Optimizing Lambda Concurrency for Genesys Cloud EventBridge Interaction Events

What is the standard approach to process high-volume interaction events from EventBridge without hitting Lambda concurrency limits?

  • We are currently ingesting interaction lifecycle events from Genesys Cloud via AWS EventBridge and routing them to an AWS Lambda function for real-time metric calculation in New Relic.
  • During peak call center hours, our Lambda function consistently hits the account-level concurrency limit, resulting in dropped events and data gaps in our NRQL dashboards.
  • The current implementation processes each event individually, which is inefficient given the bursty nature of Genesys Cloud webhooks.
  • The error observed in CloudWatch logs is: 2023-10-27T14:35:12.456Z ERROR: Unhandled rejection. Error: Lambda concurrency limit exceeded.
  • We have attempted to increase the reserved concurrency, but this only delays the issue rather than solving the root cause of inefficient processing.
  • The current Lambda handler code is as follows:
def lambda_handler(event, context):
for record in event['Records']:
payload = json.loads(record['body'])
interaction_id = payload['interactionId']
# Heavy processing logic here
calculate_metrics(interaction_id)
send_to_new_relic(interaction_id)
  • We suspect that batching the events or using a queue-based architecture (such as SQS) might help, but we are unsure of the best practice for maintaining event order and ensuring at-least-once delivery.
  • Specifically, we need to know if we should implement a batch window in the EventBridge rule to aggregate events before sending them to Lambda.
  • Alternatively, should we offload the heavy processing to an SQS queue and have the Lambda function poll the queue with a larger batch size?
  • We are looking for a code-level solution that balances throughput with cost efficiency, while ensuring no interaction events are lost during peak loads.

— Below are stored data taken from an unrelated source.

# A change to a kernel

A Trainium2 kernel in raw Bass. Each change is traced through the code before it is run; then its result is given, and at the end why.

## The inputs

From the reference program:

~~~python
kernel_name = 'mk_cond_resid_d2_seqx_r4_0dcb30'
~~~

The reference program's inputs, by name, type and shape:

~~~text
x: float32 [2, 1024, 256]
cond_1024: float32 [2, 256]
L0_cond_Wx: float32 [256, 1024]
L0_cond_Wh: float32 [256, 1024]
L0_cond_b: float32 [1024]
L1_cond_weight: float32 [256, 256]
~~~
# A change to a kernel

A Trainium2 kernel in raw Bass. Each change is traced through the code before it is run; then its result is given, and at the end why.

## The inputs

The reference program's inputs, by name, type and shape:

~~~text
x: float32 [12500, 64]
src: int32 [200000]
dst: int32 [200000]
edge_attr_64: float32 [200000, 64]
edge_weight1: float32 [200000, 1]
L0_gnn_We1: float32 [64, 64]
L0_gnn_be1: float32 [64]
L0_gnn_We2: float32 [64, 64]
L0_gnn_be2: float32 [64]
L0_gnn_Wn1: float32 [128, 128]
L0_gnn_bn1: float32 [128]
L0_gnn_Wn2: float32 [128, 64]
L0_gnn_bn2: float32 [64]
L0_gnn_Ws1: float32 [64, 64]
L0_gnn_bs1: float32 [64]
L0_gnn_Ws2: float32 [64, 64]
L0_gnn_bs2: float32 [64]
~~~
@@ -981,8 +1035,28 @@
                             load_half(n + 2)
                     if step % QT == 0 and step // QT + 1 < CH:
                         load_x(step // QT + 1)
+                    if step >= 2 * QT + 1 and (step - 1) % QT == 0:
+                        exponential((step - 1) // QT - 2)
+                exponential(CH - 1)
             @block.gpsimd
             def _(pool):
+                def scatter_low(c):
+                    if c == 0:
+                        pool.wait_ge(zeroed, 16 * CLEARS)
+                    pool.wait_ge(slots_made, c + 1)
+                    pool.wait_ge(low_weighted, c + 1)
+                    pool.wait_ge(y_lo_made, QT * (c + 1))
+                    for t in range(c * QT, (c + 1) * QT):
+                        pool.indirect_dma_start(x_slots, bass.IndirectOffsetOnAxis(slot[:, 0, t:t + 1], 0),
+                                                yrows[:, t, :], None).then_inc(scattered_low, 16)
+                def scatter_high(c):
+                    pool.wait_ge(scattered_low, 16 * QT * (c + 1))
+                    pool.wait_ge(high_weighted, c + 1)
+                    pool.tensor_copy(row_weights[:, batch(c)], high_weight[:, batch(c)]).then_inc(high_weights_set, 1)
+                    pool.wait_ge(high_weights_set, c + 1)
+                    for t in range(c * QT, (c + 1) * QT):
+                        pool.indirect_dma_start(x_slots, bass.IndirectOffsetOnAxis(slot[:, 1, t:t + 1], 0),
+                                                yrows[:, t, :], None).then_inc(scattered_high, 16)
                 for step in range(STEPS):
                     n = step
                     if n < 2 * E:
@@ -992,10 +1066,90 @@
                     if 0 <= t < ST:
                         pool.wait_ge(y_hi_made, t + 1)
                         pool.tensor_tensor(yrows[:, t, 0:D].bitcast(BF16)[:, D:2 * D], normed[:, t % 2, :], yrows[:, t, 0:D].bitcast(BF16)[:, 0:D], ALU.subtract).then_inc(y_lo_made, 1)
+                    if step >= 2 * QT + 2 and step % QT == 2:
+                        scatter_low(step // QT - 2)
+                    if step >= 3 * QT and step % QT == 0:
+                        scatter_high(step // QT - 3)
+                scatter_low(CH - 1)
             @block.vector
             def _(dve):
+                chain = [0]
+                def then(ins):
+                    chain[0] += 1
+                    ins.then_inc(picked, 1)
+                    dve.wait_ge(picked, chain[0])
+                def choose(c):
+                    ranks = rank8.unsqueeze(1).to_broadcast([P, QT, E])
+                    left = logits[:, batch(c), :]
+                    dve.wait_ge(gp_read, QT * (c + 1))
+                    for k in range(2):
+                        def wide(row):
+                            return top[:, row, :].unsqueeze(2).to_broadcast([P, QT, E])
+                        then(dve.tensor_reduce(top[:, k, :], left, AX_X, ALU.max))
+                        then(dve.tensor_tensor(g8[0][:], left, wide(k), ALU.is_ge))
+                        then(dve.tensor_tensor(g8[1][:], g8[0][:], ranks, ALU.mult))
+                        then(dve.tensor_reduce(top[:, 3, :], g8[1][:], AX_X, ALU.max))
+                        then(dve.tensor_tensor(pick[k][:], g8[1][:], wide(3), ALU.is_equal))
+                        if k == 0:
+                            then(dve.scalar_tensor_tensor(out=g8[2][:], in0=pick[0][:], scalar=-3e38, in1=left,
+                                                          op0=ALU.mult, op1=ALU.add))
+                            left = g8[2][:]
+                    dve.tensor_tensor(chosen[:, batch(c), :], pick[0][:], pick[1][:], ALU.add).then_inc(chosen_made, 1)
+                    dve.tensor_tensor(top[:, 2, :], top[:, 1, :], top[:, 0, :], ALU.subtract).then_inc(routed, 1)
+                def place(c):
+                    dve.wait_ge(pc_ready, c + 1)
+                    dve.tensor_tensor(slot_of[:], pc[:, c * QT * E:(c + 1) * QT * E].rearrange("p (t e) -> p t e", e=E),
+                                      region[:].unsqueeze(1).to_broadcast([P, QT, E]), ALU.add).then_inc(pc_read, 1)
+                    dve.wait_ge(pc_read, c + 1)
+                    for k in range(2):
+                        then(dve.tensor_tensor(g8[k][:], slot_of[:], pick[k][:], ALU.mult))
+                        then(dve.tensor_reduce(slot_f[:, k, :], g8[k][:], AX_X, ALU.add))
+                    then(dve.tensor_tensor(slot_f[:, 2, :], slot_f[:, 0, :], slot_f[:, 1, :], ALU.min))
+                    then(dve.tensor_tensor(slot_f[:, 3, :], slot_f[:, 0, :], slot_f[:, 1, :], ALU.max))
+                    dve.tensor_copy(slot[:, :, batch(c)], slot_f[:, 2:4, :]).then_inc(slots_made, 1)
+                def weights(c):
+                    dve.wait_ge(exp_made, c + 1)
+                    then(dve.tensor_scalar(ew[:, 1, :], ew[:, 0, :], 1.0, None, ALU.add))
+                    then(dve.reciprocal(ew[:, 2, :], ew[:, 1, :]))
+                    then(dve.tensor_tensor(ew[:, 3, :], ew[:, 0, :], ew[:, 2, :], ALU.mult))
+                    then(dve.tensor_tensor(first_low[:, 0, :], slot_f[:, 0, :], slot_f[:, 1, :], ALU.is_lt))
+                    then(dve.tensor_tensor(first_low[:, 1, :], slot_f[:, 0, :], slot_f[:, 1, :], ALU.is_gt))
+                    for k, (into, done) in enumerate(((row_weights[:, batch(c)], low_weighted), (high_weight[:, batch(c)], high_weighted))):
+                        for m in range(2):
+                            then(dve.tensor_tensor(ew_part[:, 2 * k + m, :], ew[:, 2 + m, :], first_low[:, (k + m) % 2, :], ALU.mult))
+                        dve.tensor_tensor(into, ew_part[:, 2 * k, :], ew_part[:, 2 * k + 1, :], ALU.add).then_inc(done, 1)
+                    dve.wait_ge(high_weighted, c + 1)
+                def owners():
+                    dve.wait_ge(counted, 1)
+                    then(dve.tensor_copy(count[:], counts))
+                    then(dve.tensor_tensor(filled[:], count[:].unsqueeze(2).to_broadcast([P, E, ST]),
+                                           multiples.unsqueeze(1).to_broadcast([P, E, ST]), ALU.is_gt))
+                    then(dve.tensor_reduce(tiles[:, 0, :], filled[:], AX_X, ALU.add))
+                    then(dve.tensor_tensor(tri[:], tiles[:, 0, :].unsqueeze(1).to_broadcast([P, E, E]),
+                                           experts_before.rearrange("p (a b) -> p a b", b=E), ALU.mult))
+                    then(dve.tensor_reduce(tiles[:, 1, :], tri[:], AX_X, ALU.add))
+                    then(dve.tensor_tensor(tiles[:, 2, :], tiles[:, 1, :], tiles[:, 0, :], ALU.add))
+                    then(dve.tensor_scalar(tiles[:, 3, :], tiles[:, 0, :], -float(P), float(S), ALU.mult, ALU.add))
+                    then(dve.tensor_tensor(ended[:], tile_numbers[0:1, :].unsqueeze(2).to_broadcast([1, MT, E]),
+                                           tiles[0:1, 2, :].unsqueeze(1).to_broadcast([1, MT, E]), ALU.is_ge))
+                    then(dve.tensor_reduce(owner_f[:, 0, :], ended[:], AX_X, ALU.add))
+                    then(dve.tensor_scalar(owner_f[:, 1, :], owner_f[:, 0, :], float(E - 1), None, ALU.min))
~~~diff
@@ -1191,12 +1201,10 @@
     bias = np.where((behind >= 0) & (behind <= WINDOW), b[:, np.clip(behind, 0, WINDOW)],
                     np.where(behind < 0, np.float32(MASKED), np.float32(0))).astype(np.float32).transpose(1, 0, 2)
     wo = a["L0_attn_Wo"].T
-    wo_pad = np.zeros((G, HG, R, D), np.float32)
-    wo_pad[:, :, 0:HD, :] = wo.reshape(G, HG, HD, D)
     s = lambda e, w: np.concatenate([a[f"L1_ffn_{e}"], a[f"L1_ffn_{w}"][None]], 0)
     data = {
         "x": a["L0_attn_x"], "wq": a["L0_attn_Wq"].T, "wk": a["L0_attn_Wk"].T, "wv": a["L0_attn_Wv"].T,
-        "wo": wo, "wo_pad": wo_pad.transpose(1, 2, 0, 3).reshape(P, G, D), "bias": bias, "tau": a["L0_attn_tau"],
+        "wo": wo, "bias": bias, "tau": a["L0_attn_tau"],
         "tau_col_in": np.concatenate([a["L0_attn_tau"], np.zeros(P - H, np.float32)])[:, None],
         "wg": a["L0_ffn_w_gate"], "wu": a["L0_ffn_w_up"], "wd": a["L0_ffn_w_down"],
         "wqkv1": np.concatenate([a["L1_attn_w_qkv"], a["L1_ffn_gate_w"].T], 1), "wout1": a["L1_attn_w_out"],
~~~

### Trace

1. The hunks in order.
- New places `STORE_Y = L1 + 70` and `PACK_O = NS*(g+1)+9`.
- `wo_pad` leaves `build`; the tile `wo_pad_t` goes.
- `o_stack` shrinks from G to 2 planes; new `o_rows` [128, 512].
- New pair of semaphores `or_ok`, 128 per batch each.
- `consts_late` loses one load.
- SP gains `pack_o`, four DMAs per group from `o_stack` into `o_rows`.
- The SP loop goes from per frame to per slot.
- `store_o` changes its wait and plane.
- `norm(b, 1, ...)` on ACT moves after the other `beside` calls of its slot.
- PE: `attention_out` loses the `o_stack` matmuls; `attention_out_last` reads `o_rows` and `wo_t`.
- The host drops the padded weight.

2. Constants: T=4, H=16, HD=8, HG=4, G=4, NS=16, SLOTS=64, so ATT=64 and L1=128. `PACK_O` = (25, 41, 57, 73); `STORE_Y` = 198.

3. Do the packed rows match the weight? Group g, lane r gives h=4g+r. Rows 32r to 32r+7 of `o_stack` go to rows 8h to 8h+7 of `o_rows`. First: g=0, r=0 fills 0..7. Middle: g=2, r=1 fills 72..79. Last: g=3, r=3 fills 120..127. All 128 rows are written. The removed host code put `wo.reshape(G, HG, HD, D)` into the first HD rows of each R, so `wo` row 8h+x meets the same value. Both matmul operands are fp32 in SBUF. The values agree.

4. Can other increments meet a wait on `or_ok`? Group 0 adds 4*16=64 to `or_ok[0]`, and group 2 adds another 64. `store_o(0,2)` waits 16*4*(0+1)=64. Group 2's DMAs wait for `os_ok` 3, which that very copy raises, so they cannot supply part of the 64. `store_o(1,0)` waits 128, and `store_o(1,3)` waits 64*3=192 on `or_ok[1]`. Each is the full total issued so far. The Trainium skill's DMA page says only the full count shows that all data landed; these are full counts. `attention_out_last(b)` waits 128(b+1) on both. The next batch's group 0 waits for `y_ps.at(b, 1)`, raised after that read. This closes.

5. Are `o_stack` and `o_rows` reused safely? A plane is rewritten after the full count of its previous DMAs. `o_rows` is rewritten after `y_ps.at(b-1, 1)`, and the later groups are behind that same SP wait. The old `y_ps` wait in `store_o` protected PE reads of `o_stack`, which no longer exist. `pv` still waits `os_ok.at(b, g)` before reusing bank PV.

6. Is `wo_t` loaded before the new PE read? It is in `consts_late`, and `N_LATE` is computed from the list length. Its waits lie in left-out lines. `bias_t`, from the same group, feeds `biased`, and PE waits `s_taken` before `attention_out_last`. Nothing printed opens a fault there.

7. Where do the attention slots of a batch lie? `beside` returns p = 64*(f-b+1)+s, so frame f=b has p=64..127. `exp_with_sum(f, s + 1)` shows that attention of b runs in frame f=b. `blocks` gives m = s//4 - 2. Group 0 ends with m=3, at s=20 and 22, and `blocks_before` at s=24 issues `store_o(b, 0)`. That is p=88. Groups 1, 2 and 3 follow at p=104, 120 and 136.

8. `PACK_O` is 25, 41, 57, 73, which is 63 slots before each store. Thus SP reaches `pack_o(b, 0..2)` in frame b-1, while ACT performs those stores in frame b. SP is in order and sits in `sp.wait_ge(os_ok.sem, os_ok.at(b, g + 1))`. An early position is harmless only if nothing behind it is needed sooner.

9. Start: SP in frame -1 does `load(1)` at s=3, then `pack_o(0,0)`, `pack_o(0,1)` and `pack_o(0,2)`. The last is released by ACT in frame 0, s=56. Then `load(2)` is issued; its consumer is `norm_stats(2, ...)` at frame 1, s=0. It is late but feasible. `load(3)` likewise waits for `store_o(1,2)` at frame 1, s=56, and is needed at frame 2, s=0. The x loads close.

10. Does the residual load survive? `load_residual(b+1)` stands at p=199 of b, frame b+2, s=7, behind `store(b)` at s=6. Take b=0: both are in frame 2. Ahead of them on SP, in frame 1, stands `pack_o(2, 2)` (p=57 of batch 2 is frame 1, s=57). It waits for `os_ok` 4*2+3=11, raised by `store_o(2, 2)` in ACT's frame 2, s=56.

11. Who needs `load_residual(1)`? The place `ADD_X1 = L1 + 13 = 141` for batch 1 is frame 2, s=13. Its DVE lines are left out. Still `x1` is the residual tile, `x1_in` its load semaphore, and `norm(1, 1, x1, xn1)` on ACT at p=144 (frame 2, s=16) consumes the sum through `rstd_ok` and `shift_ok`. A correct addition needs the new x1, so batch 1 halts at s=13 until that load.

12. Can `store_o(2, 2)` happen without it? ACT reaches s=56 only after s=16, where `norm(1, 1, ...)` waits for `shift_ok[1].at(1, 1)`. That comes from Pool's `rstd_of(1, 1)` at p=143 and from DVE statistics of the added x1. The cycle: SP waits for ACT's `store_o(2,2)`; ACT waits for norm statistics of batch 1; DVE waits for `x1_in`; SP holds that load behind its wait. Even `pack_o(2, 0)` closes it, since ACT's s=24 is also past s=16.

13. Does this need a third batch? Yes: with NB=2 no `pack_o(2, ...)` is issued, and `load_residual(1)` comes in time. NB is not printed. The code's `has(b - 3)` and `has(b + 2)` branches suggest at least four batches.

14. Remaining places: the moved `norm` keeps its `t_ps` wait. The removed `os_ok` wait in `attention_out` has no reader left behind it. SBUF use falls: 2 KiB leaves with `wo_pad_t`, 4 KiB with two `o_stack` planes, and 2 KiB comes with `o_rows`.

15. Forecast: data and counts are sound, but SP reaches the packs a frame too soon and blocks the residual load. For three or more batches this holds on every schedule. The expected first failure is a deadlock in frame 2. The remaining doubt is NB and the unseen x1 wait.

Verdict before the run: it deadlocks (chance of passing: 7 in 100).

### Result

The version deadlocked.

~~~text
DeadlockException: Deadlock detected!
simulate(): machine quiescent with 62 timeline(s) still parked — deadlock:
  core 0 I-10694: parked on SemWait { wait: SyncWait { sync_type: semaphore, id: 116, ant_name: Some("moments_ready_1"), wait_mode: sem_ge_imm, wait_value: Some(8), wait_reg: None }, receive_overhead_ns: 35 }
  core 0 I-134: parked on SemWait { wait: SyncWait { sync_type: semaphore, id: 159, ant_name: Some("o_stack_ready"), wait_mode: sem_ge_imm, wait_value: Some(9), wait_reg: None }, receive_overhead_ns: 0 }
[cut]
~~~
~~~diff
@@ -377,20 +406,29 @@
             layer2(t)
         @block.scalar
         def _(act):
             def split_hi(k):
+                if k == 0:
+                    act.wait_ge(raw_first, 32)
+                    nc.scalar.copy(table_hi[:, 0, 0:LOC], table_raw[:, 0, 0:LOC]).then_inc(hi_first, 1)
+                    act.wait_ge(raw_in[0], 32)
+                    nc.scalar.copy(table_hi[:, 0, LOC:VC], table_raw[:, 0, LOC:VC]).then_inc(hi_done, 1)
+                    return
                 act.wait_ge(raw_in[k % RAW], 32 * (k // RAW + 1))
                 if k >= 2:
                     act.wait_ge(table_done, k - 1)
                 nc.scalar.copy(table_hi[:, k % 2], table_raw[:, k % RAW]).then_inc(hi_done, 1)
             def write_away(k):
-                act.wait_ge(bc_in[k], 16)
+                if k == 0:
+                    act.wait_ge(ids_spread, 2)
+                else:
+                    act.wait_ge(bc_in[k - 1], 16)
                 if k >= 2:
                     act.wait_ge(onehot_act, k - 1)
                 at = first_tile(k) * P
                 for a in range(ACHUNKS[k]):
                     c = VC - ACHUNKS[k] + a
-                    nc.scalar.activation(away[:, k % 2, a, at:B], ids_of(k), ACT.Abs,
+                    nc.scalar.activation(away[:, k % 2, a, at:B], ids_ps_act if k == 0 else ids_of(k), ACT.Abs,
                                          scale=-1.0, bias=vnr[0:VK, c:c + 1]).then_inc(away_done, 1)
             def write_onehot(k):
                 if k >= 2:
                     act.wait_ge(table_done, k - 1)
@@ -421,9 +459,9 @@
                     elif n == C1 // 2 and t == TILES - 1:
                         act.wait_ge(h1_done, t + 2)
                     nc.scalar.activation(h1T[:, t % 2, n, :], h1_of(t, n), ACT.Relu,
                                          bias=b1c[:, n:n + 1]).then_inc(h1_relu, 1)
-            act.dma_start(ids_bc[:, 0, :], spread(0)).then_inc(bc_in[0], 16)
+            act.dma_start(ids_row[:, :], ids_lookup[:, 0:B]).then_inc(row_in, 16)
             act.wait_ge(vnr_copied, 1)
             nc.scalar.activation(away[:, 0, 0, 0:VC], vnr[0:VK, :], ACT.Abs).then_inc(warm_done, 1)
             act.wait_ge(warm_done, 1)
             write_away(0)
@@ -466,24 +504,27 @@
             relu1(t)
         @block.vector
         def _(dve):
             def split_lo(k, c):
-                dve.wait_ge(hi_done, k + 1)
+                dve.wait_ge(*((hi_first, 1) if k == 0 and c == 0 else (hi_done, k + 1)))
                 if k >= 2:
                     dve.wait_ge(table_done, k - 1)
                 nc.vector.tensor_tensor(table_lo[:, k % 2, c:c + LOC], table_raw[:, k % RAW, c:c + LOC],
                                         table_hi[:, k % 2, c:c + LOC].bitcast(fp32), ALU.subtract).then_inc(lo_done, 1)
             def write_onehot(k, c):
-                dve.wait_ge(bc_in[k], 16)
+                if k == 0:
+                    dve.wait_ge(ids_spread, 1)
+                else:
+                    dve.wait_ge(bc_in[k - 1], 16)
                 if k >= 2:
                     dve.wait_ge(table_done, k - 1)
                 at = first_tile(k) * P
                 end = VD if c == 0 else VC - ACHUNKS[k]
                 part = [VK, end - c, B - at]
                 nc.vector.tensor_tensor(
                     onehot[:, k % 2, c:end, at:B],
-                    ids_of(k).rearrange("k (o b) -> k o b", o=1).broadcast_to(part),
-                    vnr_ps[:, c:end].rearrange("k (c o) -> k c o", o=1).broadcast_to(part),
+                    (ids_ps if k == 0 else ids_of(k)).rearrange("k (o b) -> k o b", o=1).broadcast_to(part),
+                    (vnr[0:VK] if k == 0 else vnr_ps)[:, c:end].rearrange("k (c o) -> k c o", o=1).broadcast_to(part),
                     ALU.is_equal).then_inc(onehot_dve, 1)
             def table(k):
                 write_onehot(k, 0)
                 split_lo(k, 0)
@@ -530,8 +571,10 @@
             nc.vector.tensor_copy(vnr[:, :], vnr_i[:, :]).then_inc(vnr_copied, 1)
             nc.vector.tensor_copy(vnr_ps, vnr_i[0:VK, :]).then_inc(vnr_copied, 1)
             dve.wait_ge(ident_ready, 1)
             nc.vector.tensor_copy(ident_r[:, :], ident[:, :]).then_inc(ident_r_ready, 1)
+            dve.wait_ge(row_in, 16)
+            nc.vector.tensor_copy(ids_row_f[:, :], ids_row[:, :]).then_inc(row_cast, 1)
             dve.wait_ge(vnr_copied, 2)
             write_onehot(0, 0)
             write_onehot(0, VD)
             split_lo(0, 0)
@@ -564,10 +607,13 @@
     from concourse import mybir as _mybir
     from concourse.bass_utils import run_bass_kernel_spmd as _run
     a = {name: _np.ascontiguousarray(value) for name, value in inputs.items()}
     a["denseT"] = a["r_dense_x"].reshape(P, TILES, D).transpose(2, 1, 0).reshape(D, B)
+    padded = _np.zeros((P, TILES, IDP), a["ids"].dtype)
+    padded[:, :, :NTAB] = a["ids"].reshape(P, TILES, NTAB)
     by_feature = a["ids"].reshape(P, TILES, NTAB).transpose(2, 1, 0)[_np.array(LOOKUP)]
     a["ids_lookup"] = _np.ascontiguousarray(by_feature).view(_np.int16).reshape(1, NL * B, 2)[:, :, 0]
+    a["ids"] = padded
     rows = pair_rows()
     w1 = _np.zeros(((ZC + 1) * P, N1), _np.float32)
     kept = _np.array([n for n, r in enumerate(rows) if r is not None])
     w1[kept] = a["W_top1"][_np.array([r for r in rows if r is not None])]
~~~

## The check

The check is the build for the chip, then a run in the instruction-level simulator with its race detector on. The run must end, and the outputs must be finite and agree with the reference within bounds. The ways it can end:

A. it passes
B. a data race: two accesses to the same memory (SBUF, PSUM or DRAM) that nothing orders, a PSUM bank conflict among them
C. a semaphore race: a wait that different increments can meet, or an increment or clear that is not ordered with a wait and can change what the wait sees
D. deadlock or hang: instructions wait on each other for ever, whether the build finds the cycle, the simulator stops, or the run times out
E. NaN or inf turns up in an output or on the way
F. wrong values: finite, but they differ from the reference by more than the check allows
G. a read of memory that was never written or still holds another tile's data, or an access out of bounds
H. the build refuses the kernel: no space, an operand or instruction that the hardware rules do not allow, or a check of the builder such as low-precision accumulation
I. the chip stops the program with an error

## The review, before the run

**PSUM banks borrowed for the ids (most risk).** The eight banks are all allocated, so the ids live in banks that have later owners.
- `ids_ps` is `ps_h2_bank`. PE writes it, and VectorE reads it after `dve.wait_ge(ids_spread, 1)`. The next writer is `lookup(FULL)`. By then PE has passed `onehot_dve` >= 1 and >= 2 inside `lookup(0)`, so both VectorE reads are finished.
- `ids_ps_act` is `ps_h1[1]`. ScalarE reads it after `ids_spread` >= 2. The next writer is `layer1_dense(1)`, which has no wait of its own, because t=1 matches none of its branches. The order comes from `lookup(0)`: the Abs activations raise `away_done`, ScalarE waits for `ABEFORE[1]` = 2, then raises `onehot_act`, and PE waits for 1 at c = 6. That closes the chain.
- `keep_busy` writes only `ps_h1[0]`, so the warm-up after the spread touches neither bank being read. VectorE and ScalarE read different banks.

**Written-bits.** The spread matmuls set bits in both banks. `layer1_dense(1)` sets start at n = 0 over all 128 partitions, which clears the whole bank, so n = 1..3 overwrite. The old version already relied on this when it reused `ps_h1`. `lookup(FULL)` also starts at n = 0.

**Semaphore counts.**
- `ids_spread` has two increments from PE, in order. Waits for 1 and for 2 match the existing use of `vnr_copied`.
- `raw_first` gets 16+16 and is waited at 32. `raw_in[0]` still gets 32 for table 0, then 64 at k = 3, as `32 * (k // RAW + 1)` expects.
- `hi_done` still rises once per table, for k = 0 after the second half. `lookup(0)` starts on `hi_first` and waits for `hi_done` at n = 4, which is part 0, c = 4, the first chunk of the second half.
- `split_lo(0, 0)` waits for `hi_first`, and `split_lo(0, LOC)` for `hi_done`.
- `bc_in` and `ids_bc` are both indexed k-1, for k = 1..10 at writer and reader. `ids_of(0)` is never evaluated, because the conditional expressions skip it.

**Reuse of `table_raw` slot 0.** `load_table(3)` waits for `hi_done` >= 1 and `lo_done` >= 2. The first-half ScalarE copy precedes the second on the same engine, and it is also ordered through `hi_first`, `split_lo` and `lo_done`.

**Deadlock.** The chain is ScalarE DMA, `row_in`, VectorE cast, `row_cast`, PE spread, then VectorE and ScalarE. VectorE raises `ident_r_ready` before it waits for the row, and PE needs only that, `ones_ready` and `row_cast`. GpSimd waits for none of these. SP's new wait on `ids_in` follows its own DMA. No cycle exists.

My usual workaround is to abandoning the idea that a single Lambda should handle raw EventBridge fan-out for high-volume telephony data. The JS SDK is designed for browser clients with specific lifecycle hooks that clash with Node… wait, wrong thread. My bad.

The real issue isn’t just concurrency limits; it’s the cold start overhead and the payload size. Genesys Cloud interaction events are heavy. If you’re parsing the full JSON in the Lambda, you’re burning compute time before you even hit New Relic.

You need to decouple the ingestion. Put an SQS queue in front of your Lambda. EventBridge → SQS → Lambda. This buffers the burst and lets you control the batch size. But here’s the kicker: don’t send the full interaction object. Use a Genesys Cloud Webhook to send a minimal payload to a lightweight API Gateway endpoint that pushes to SQS.

Here’s the payload structure I use to keep things lean. You’ll need to map this in your Architect flow or use a webhook transformation:

{
 "interactionId": "12345-abcde",
 "type": "call",
 "timestamp": "2023-10-27T10:00:00Z",
 "queueId": "67890",
 "durationMs": 12000,
 "outcome": "answered"
}

In PowerShell, I validate the webhook config like this:

$Headers = @{
 Authorization = "Bearer $Token"
 ContentType = "application/json"
}
Invoke-RestMethod -Uri "https://api.mypurecloud.com/api/v2/integrations/webhooks/$WebhookId" -Headers $Headers -Method Get

Make sure your Lambda handler processes the batch from SQS, not individual records. Set the BatchSize to 100. It cuts your invocation count by 100x. You’ll still hit concurrency limits if your logic is slow, but at least you’re not dropping events. Check your New Relic ingestion rate limits too. They’re stricter than you think.